Eu sou um eu, tem-se dito; mas este não foi
nunca real e objectivo, antes um eu académico, envernizado por
complicados tecnicismos psicológicos, metafísicos e ontológicos. Um eu que
ao sair do âmbito oficial se esfuma como realidade
existencial, surgindo dela um Ser sem nenhuma relação com a
realidade humana. Quer dizer, é um eu desvinculado do dramatismo da
vida diária em cujas esferas se prova a veracidade espiritual
do Ser.
Falou-se de um eu superficial, baseado no
conceito fisicalista da
vida, uma vez que para a filosofia oficial o homem não possui
profundidade espiritual nem existencial, esta o considera uma ''massa
fisiológica" e um mecanismo sem mundo interior. Mas o pensamento tem
apetências que se tornam imperativos em todos os níveis ideológicos. Estas
apetências são causadas pela sede de verdade que existe
no eu e se sobrepõem ao físico e corporal, porque
nisso está a vida do homem e dos seus processos interiores e exteriores.
Que é o eu? pergunta a filosofia, ao que se pode
acrescentar: quem sou eu? Nestas perguntas se concentra a essência ontológica do Ser e
do mundo. São duas perguntas que persistem nas investigações filosóficas.
O que e o quem constituem o saber ontológico
que perdura com muito valor num momento do homem em que tudo muda e se
confunde.
Afinal, existe o eu para "algo"
ou é o resultado de uma cega casualidade? O eu é uma entidade
com dimensões ainda desconhecidas ou só existe para entrar no nada?

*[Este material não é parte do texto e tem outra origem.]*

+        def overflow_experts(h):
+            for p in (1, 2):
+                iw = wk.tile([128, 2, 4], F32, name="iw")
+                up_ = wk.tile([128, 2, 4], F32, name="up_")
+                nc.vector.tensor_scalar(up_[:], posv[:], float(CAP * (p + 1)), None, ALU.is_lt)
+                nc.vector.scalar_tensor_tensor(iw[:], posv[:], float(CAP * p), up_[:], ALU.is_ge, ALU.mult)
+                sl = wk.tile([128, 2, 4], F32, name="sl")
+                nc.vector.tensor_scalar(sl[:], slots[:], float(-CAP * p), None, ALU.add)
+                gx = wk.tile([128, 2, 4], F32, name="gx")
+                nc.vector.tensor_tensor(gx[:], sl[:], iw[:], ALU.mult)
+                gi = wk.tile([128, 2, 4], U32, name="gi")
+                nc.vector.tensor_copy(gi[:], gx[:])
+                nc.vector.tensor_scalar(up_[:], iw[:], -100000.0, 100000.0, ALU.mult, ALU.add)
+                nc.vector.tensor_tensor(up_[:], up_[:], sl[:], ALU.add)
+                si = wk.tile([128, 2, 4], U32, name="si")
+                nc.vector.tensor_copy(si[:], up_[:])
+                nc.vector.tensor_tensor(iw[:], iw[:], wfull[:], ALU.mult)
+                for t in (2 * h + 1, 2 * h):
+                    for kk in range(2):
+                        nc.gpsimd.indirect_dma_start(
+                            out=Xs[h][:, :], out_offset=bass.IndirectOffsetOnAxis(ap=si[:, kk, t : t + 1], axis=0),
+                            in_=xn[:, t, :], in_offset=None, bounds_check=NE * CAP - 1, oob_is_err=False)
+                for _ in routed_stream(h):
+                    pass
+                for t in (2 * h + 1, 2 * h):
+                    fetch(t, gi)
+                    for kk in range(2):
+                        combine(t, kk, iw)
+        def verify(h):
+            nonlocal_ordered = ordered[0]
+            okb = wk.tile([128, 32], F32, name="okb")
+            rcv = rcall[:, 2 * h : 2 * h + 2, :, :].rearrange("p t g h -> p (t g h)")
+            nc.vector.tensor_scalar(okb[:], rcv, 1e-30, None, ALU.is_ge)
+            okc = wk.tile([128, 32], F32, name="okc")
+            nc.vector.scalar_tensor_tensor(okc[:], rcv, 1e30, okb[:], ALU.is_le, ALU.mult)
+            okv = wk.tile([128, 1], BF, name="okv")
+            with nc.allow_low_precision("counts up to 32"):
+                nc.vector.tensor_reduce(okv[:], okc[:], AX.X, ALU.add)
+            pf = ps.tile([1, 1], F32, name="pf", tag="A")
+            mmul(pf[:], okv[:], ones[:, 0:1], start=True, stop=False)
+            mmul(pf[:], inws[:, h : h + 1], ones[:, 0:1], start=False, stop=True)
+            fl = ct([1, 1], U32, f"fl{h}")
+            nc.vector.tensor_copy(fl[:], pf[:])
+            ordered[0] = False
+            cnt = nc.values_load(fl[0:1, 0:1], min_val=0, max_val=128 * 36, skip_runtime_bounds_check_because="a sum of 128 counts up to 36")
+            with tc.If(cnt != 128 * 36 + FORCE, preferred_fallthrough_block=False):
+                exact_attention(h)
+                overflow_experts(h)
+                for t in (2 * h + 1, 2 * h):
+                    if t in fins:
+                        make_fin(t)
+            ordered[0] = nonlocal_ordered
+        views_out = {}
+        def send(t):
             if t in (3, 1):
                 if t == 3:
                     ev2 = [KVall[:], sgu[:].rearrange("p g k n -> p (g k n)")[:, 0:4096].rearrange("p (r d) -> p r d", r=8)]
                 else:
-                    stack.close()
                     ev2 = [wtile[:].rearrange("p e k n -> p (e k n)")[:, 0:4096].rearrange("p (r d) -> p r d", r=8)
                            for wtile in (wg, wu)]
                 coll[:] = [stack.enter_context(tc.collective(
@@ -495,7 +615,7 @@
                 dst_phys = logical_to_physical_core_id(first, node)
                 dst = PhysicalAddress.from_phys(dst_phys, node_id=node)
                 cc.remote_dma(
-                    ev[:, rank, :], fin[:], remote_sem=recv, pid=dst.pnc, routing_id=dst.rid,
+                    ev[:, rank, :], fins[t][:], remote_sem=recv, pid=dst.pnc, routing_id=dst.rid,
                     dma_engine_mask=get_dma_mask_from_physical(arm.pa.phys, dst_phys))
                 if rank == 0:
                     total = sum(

Dir-se-á que estas inquietudes foram
experimentadas pela alma humana em todos os tempos do planeta. Mas aqui, pela
sua urgência, pode peguntar-se: quem deu sobre elas uma resposta capaz de satisfazer a alma
da humanidade? Quem demonstrou por bases experimentais que
o eu é um Ser profundo com dimensões desconhecidas?
Quem demonstrou que no eu físico pode estar o eu metafísico?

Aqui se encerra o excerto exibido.